*** Study material ***

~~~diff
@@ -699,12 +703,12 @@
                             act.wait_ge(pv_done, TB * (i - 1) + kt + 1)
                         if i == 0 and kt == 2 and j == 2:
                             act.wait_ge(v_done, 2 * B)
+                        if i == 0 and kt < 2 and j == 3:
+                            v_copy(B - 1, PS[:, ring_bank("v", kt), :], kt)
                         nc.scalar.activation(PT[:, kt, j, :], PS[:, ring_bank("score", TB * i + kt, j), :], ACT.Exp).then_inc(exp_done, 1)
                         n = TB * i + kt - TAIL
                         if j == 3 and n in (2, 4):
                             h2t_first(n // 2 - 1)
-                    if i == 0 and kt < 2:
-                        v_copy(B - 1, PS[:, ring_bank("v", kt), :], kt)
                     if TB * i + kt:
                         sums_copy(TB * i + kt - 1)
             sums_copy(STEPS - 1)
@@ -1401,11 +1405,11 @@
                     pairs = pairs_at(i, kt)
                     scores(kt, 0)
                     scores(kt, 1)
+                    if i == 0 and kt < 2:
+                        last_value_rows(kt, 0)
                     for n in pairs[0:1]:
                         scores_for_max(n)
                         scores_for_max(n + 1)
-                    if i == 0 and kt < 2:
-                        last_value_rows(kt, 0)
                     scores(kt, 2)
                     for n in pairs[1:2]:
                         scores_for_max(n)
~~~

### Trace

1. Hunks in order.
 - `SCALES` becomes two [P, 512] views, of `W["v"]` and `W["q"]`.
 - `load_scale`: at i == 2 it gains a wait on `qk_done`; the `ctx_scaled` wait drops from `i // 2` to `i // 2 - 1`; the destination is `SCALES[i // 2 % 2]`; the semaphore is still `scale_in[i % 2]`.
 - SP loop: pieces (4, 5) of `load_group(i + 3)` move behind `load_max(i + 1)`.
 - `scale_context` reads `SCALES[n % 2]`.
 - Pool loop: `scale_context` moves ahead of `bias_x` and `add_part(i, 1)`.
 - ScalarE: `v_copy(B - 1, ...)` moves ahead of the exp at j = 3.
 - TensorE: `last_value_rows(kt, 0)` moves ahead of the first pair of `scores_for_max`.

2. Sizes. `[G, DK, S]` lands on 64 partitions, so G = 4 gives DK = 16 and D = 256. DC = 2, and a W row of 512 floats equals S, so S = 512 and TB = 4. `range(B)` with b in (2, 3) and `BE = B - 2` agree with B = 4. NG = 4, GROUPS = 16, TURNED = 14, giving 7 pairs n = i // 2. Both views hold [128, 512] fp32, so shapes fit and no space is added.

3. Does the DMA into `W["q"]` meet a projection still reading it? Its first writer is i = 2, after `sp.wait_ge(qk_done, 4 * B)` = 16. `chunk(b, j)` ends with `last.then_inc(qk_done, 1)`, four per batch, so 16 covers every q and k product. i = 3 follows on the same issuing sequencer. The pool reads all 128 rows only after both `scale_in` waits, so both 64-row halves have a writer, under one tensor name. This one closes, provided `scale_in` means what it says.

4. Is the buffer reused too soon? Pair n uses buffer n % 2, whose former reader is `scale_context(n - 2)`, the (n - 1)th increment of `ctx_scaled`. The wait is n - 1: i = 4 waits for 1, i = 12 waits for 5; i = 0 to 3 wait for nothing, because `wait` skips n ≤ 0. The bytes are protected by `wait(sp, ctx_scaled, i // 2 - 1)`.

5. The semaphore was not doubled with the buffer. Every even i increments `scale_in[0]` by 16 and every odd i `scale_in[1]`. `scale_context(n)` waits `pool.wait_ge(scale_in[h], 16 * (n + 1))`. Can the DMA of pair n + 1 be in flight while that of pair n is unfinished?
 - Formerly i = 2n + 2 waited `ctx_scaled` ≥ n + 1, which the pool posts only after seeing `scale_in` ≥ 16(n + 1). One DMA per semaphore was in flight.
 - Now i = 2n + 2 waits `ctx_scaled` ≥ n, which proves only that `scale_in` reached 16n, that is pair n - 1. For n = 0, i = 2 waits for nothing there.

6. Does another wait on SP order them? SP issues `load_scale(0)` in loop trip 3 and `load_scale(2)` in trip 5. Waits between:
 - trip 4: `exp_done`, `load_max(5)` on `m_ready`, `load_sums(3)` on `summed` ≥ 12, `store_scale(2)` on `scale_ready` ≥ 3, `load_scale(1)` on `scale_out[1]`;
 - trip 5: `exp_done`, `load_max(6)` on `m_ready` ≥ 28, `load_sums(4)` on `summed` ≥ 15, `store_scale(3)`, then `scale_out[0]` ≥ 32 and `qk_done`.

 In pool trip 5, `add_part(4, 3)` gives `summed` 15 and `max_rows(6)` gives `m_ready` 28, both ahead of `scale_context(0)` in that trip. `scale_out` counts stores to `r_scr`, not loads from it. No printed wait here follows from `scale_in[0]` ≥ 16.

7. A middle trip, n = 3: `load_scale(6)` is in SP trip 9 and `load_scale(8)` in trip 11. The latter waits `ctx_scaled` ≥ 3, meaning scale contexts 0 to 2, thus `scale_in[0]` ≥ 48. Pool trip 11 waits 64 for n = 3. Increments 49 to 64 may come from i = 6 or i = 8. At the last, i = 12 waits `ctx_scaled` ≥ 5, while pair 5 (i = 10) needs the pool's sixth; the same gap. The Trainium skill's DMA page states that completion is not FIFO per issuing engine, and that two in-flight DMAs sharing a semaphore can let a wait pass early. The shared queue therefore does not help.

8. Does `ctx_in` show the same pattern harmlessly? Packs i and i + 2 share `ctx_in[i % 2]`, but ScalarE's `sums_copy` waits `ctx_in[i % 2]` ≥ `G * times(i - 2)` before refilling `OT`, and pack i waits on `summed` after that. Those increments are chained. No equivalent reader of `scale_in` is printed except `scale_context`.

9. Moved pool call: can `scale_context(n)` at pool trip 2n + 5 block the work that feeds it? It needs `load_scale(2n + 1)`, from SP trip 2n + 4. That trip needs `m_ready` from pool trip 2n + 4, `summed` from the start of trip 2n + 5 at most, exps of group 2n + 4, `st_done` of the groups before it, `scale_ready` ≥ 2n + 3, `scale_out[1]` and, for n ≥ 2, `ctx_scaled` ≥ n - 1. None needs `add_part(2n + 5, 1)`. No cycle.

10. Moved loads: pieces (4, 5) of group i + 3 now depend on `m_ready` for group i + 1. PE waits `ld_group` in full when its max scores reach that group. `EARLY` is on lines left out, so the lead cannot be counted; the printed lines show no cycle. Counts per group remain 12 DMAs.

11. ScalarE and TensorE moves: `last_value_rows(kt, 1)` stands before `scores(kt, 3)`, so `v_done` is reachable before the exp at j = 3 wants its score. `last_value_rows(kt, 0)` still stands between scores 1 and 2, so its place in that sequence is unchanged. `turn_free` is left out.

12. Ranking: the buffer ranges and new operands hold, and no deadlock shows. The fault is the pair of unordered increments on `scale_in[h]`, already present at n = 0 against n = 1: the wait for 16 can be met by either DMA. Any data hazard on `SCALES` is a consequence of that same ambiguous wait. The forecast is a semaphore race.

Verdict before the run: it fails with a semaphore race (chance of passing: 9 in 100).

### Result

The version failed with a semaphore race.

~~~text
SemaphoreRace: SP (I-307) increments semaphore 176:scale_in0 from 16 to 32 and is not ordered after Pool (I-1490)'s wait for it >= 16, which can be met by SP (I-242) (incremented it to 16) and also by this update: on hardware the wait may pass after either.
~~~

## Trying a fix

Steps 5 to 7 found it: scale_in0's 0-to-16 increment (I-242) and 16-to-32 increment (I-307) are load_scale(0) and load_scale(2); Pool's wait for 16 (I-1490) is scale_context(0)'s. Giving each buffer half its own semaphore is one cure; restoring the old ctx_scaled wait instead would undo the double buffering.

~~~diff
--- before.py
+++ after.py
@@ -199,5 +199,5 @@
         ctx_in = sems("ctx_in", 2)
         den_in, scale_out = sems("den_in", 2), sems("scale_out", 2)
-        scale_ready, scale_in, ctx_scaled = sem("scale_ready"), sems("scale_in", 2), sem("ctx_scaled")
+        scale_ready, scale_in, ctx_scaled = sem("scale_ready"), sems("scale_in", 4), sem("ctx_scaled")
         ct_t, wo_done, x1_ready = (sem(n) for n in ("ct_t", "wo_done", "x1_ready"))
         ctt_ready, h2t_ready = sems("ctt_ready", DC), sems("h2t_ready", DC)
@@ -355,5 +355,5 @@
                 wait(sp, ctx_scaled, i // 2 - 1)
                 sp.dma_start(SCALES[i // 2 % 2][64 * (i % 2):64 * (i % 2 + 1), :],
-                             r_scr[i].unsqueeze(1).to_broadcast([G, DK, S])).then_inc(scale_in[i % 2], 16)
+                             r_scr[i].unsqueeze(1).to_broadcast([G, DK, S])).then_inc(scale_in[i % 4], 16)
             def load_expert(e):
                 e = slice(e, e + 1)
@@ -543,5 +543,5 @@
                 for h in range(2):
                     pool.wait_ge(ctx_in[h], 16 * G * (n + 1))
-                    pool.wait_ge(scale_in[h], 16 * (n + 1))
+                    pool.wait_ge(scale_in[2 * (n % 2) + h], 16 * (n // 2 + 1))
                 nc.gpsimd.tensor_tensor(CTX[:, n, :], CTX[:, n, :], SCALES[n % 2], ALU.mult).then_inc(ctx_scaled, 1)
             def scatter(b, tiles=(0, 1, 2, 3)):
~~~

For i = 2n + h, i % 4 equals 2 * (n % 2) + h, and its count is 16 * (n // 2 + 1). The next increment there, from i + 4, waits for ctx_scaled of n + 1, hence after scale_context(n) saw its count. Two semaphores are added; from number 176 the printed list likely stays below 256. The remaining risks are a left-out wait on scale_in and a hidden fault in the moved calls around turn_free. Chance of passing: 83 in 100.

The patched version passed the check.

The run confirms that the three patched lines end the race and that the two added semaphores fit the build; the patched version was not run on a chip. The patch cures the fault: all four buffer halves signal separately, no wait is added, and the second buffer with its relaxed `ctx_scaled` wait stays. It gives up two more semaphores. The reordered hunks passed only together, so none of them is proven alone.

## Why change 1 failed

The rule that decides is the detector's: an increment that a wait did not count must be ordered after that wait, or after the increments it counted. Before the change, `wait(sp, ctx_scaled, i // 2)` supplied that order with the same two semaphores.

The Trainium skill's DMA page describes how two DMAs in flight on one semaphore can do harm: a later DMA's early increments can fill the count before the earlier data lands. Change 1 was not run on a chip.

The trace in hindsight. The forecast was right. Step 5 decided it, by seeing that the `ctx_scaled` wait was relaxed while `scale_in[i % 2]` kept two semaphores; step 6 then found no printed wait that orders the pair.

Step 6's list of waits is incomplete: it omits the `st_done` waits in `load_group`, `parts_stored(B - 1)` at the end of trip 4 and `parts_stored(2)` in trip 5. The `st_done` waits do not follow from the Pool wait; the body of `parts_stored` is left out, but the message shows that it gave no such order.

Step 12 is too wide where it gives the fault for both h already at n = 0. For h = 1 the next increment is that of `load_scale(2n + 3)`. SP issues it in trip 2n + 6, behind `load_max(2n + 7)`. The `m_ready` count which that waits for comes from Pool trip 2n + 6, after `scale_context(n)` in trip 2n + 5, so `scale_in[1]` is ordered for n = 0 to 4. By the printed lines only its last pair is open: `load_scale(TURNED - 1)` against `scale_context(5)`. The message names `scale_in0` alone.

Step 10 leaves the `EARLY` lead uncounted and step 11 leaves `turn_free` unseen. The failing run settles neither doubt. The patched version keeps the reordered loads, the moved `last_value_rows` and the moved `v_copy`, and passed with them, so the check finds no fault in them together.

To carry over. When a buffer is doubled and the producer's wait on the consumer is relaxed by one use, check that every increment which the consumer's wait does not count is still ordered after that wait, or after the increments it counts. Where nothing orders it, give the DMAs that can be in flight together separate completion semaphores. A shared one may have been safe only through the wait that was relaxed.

***
*** Study material ***

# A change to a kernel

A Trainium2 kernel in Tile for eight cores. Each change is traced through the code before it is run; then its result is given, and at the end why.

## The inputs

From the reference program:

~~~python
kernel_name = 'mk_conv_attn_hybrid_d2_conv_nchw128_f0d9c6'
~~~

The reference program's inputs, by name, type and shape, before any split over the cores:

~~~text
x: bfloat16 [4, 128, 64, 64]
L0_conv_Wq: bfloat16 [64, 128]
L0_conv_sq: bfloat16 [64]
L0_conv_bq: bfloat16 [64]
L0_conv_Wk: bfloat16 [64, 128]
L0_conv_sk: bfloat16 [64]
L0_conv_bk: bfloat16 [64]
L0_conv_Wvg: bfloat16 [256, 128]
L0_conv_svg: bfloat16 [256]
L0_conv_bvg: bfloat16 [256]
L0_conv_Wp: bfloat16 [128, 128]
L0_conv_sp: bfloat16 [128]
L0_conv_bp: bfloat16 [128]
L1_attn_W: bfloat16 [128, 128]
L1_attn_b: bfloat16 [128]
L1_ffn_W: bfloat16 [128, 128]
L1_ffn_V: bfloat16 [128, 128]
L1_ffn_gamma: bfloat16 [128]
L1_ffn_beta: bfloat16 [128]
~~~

***

Starting from the data above, filter for lines with "loop" and copy each one.

== Response below ==
 - SP loop: pieces (4, 5) of `load_group(i + 3)` move behind `load_max(i + 1)`.
 - Pool loop: `scale_context` moves ahead of `bias_x` and `add_part(i, 1)`.
6. Does another wait on SP order them? SP issues `load_scale(0)` in loop trip 3 and `load_scale(2)` in trip 5. Waits between:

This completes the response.